__Data for this exercise__:

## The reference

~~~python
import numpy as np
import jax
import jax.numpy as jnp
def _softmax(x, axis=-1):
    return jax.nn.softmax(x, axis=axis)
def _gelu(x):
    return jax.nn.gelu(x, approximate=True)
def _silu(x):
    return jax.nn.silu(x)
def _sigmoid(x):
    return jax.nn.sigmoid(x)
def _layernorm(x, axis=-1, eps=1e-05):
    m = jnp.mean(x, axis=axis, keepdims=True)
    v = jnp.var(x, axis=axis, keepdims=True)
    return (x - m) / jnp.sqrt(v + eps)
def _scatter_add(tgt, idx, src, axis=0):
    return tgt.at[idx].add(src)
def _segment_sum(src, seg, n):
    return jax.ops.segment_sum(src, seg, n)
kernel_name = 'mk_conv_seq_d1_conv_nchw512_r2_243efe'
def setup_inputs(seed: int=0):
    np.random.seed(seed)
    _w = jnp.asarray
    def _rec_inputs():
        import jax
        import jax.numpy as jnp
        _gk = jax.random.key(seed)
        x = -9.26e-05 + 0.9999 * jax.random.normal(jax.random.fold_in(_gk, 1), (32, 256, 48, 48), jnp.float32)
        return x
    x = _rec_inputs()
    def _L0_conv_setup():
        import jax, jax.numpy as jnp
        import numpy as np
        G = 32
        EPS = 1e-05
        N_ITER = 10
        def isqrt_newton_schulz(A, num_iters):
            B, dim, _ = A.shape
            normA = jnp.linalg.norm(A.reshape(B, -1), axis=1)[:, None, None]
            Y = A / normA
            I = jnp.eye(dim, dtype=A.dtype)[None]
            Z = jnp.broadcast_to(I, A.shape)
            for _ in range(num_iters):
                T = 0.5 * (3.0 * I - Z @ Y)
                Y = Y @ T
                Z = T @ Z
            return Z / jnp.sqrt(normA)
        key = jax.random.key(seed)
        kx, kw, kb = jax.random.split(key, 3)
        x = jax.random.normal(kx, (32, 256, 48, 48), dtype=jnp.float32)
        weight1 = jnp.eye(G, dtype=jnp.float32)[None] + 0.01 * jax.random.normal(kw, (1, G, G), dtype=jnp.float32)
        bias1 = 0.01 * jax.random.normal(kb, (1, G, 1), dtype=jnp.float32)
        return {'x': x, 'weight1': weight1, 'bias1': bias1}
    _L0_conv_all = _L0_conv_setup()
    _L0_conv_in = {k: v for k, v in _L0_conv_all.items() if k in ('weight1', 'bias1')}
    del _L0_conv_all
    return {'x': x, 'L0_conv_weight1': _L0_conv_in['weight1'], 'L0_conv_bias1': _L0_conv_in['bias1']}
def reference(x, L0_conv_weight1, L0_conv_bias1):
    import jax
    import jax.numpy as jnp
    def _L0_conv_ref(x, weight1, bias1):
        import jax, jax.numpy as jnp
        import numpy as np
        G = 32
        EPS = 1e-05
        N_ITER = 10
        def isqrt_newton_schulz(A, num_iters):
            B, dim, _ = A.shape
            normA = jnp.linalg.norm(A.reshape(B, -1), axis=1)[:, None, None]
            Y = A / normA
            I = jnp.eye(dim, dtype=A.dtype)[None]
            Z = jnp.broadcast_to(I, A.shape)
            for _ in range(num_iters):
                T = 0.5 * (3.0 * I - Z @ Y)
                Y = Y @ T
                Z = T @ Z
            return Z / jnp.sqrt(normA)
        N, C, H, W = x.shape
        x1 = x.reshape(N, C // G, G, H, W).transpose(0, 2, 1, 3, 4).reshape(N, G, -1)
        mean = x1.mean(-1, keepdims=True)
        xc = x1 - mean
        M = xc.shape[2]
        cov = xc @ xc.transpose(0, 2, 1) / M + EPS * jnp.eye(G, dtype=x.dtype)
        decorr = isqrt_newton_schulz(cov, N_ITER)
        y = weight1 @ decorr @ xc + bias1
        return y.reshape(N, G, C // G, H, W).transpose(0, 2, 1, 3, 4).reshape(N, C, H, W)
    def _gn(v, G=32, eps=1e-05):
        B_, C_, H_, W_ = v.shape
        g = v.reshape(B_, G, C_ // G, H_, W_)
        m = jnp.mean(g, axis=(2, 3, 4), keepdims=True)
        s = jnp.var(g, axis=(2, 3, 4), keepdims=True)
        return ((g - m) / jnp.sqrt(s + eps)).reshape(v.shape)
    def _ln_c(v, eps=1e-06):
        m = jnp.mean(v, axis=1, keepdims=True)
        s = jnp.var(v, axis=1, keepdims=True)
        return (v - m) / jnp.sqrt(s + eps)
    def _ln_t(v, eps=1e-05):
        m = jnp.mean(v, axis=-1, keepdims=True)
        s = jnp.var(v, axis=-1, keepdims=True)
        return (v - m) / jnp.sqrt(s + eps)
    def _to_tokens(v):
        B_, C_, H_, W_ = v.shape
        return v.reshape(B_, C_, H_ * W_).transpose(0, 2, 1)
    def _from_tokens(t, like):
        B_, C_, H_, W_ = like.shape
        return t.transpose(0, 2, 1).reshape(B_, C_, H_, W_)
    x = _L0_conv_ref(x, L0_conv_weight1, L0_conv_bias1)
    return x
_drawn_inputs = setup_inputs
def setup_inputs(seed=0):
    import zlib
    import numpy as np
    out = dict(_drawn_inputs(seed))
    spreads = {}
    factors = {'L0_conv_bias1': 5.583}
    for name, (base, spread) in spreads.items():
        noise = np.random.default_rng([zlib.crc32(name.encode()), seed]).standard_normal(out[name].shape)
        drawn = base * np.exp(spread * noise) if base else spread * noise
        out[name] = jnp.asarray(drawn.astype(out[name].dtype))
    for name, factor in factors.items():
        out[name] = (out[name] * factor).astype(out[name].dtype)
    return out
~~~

__About this task__:
Copy every line of the records above, starting with the first, up to and including the line containing "key = jax.random.key(seed)".

__Written solution__:
## The reference

~~~python
import numpy as np
import jax
import jax.numpy as jnp
def _softmax(x, axis=-1):
    return jax.nn.softmax(x, axis=axis)
def _gelu(x):
    return jax.nn.gelu(x, approximate=True)
def _silu(x):
    return jax.nn.silu(x)
def _sigmoid(x):
    return jax.nn.sigmoid(x)
def _layernorm(x, axis=-1, eps=1e-05):
    m = jnp.mean(x, axis=axis, keepdims=True)
    v = jnp.var(x, axis=axis, keepdims=True)
    return (x - m) / jnp.sqrt(v + eps)
def _scatter_add(tgt, idx, src, axis=0):
    return tgt.at[idx].add(src)
def _segment_sum(src, seg, n):
    return jax.ops.segment_sum(src, seg, n)
kernel_name = 'mk_conv_seq_d1_conv_nchw512_r2_243efe'
def setup_inputs(seed: int=0):
    np.random.seed(seed)
    _w = jnp.asarray
    def _rec_inputs():
        import jax
        import jax.numpy as jnp
        _gk = jax.random.key(seed)
        x = -9.26e-05 + 0.9999 * jax.random.normal(jax.random.fold_in(_gk, 1), (32, 256, 48, 48), jnp.float32)
        return x
    x = _rec_inputs()
    def _L0_conv_setup():
        import jax, jax.numpy as jnp
        import numpy as np
        G = 32
        EPS = 1e-05
        N_ITER = 10
        def isqrt_newton_schulz(A, num_iters):
            B, dim, _ = A.shape
            normA = jnp.linalg.norm(A.reshape(B, -1), axis=1)[:, None, None]
            Y = A / normA
            I = jnp.eye(dim, dtype=A.dtype)[None]
            Z = jnp.broadcast_to(I, A.shape)
            for _ in range(num_iters):
                T = 0.5 * (3.0 * I - Z @ Y)
                Y = Y @ T
                Z = T @ Z
            return Z / jnp.sqrt(normA)
        key = jax.random.key(seed)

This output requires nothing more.